Browsing Homilies

The Feast of the Holy Family of Jesus, Mary, and Joseph

27 December 2020

Sir 3:2-6, 12-14 | Ps 128 | Col 3:12-17 | Lk 2:22-40

Today’s feasts is one of those that originated from the ground up, and it was a popular devotion long before it was a part of the official church calendar.

It wasn’t until 1921, that Pope Benedict XV, alarmed by the increasing threat to the family unit, declared this feast a church-wide observance.

Even in the ‘20s there was a growing concern about the breakdown of the family, as industrialization gradually replaced the life of the family farm and Mom-and-Pop stores.

Big families were less practical and younger members moved away from their childhood homes, leaving their elders behind.

Let’s fast-forward a century: now, all too many children are necessarily placed in the care of strangers while both parents work and distant grandparents grow old with empty arms and laps.

Families are struggling with re-definition (which isn’t all bad, but can be all the more challenging) and even reasons to exist.

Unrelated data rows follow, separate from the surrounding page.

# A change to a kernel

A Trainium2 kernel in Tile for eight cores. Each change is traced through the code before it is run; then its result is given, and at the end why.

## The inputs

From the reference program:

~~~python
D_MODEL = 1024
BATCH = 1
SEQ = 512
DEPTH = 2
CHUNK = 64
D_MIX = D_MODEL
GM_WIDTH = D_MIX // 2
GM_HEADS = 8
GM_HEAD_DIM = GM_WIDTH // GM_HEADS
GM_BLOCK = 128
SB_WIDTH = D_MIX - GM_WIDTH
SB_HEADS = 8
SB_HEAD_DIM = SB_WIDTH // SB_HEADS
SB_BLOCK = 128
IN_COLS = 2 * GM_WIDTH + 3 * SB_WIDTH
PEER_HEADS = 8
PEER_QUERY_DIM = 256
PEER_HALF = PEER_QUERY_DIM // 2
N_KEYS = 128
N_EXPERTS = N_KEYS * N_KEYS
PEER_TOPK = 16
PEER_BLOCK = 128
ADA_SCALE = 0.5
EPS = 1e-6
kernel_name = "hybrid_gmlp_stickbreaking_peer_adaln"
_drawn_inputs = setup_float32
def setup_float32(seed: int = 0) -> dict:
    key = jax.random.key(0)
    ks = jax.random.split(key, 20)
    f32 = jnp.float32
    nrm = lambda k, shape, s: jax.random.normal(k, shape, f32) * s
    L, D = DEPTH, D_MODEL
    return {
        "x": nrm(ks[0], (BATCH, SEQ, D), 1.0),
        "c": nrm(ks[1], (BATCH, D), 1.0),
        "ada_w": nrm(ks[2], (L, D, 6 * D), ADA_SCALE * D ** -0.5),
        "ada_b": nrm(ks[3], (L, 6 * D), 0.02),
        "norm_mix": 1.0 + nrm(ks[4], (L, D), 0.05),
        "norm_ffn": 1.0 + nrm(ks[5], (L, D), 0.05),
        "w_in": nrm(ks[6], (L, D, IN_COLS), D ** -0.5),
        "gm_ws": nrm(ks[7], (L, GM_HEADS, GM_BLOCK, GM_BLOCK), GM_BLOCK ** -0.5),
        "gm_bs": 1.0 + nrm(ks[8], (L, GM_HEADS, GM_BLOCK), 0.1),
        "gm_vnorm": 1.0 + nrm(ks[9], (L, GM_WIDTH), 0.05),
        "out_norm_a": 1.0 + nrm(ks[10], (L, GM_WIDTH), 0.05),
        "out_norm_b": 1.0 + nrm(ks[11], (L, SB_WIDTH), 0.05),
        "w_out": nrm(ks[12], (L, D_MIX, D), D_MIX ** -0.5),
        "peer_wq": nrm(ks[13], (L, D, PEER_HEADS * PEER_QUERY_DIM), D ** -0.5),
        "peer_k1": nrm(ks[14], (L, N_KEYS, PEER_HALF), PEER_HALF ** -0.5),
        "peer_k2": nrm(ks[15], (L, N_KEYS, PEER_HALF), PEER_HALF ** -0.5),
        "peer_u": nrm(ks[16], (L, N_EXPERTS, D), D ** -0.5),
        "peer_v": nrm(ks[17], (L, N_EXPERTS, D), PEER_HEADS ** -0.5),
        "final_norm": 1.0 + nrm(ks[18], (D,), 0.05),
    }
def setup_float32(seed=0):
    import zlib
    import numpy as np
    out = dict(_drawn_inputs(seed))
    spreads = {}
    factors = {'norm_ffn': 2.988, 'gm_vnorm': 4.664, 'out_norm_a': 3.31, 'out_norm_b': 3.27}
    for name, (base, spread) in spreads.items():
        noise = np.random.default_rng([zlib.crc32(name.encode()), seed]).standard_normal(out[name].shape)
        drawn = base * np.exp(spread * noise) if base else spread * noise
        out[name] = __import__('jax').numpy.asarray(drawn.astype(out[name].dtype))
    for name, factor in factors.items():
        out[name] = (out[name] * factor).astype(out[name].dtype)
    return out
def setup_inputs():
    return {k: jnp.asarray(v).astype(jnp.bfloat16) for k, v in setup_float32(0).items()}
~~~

A 30-something friend of mine said he was trying to think of good reasons to have kids. He thought he wanted to be a dad, but it’s not like he needed kids to help work the farm. “Kids are expensive,” he’d say. “And they take so much time.”

He then asked if I knew of any logical rationale to support the idea of having kids?

I knew quoting church teaching on the sacrament of marriage wasn’t going to satisfy this guy, so I was kind of forced to ponder the wisdom behind the teaching.

Here’s what I ended up telling him: It is the nature of all love to be generative — which means love is supposed to create, or build, or transform.

Most married couples express that love by creating new life with their spouse. Some couples choose to adopt or foster children who need a temporary home. Others direct their passion to projects, or a mission, or creating a hospitable home in which they open to others.

However it’s expressed, love cannot simply feed on itself. It must create. It must be shared. If we cannot understand that love is not so much a “feeling” but a “doing,” the family will be capsized by the first threatening storm that comes along.

And if any family was ever threatened, it was the Holy Family of Jesus, Mary, and Joseph. We know, they themselves became refugees, forced to flee a cruel government and certain death.

In a culture where the extended family was everything for them, these three people, united by God, their love, and their common purpose, struck out on their own into a land of strangers and strange ways.

Think of our world today and how many people are forced to become refugees and displaced persons within their own countries due to war, threats of violence, poverty, and natural disasters.

Perhaps all of us who have heard today’s Gospel should consider adopting the mission statement of the U.S. Bishops’ Committee on Migration, when they state: “We need to create a world where immigrants, refugees, migrants, and people on the move are treated with dignity, respect, a welcoming, and a belonging.”

This is a most worthy purpose in life, and one homily cannot begin to unpack the necessary reform regarding immigration, but each one of us can start by making our homes a haven of hospitality; our parishes, workplaces, and schools places where discrimination is non-existent; and our pew (or chair in a banquet center) a seat where the stranger always feels welcome.

Not only is it what Jesus would do, but Jesus, and his mother, and Joseph experienced life on the receiving-end of another nation’s, another culture’s, hospitality.

May it be our prayer and our intention to always model and exercise the same.